但是這倆人似乎都不是很确定的樣子,隻是盯着柱子上的字迹看着,這個詭異的字迹我現在看來卻還有點眼熟的感覺了,似乎是在什麽地方看見過,但是一時之間我卻還有點反應不過來在哪裏見過了。
“這是陰文。”
我們三個正在看着,梁老師忽然開口說了這麽一句,梁老師知道這是什麽文字,那麽梁老師很有可能就知道這個字是誰寫的,想到這我就急忙問道:“梁老師,這麽說來你認得這些字了?”
梁老師的眼睛依然在看着眼前的這些文字,點了點頭,半月天這下子倒是來了興緻,直接把我推到了一邊,湊到了梁老師身邊,笑呵呵的說道:“梁老師果然是博學多識,小子甘拜下風,您跟我說說,這寫的是什麽啊?”

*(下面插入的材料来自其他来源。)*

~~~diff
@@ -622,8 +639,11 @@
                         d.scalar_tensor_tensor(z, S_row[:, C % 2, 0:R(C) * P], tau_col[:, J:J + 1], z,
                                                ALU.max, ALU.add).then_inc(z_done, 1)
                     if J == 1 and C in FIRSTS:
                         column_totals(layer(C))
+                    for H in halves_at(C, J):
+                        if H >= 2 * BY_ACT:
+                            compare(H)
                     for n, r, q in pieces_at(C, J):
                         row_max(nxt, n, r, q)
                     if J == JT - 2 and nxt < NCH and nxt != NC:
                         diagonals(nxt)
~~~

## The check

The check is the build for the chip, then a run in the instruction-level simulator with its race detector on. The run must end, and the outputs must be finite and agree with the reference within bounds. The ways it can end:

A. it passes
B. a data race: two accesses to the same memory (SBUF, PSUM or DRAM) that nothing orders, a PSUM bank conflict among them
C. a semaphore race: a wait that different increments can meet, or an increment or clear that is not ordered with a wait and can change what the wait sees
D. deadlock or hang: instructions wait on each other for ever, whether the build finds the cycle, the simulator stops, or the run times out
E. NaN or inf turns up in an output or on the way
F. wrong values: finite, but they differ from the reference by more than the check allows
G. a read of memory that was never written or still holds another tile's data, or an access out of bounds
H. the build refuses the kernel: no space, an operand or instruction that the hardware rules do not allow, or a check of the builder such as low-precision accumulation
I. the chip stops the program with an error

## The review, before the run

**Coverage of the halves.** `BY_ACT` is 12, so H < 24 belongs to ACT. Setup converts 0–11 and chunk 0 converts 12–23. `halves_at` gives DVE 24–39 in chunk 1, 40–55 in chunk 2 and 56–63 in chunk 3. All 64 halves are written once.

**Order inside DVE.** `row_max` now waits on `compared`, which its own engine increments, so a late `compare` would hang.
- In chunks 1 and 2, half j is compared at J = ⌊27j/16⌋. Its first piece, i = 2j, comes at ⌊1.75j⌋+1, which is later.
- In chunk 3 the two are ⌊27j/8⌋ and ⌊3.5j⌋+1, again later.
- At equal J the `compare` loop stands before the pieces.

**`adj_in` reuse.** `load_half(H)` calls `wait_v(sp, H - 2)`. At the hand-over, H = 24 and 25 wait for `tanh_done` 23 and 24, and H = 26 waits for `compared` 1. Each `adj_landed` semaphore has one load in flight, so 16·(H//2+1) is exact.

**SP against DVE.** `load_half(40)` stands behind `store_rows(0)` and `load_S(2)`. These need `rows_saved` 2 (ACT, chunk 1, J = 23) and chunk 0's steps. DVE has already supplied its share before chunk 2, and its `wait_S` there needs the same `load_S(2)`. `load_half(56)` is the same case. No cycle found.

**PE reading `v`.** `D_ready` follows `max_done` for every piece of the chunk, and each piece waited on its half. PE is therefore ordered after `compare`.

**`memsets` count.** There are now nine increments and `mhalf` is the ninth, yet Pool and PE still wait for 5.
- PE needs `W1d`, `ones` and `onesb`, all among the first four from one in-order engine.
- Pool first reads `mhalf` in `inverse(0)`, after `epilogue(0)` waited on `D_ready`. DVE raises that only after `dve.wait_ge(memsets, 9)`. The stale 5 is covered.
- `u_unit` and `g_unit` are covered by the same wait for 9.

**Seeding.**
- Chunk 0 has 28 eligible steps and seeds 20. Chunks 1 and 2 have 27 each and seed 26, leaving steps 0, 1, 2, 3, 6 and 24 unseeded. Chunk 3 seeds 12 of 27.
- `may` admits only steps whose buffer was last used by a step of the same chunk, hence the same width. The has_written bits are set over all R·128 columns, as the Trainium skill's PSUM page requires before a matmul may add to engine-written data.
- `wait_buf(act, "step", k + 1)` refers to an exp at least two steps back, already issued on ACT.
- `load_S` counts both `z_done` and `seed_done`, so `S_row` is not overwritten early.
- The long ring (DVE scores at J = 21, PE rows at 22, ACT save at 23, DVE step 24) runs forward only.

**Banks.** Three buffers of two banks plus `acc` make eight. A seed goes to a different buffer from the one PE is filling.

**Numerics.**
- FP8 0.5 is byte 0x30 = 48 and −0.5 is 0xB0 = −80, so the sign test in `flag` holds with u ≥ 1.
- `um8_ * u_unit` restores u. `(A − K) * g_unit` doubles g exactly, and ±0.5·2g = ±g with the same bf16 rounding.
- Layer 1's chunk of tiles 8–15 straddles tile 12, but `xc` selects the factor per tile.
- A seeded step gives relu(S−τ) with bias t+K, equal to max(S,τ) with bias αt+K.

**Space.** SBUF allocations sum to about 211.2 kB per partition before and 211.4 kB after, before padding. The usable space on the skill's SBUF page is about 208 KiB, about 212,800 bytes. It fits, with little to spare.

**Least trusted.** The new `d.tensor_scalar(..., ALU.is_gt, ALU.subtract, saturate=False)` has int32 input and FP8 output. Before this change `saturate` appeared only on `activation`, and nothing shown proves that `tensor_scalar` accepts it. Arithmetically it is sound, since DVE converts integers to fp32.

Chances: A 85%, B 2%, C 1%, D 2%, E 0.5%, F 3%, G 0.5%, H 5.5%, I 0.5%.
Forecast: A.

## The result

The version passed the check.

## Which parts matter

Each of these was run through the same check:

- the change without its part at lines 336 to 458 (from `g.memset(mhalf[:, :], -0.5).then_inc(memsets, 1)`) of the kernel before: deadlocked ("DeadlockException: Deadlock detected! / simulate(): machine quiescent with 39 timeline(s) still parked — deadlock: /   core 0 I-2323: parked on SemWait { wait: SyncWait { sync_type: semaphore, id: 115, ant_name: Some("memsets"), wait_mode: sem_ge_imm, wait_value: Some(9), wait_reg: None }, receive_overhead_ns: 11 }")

梁老師也是帶着一臉的笑意,轉頭看向了半月天,張嘴說道:“我也不認識。”
半月天臉上的笑意馬上就消失了,沒有說話,回身做到了一邊,不過我還是對梁老師說道:“梁老師,這什麽是陰文啊?”
梁老師看了看一邊的半月天,然後稍稍側了側身子說道:“這陰文傳說是侉依族的文字,因爲陽間沒人認得,傳說被鬼附身的人,或者将死的人才能看懂這些文字,因此這些詭異的文字就被稱作了陰文,我要是能看懂,那八成就是我快死了。”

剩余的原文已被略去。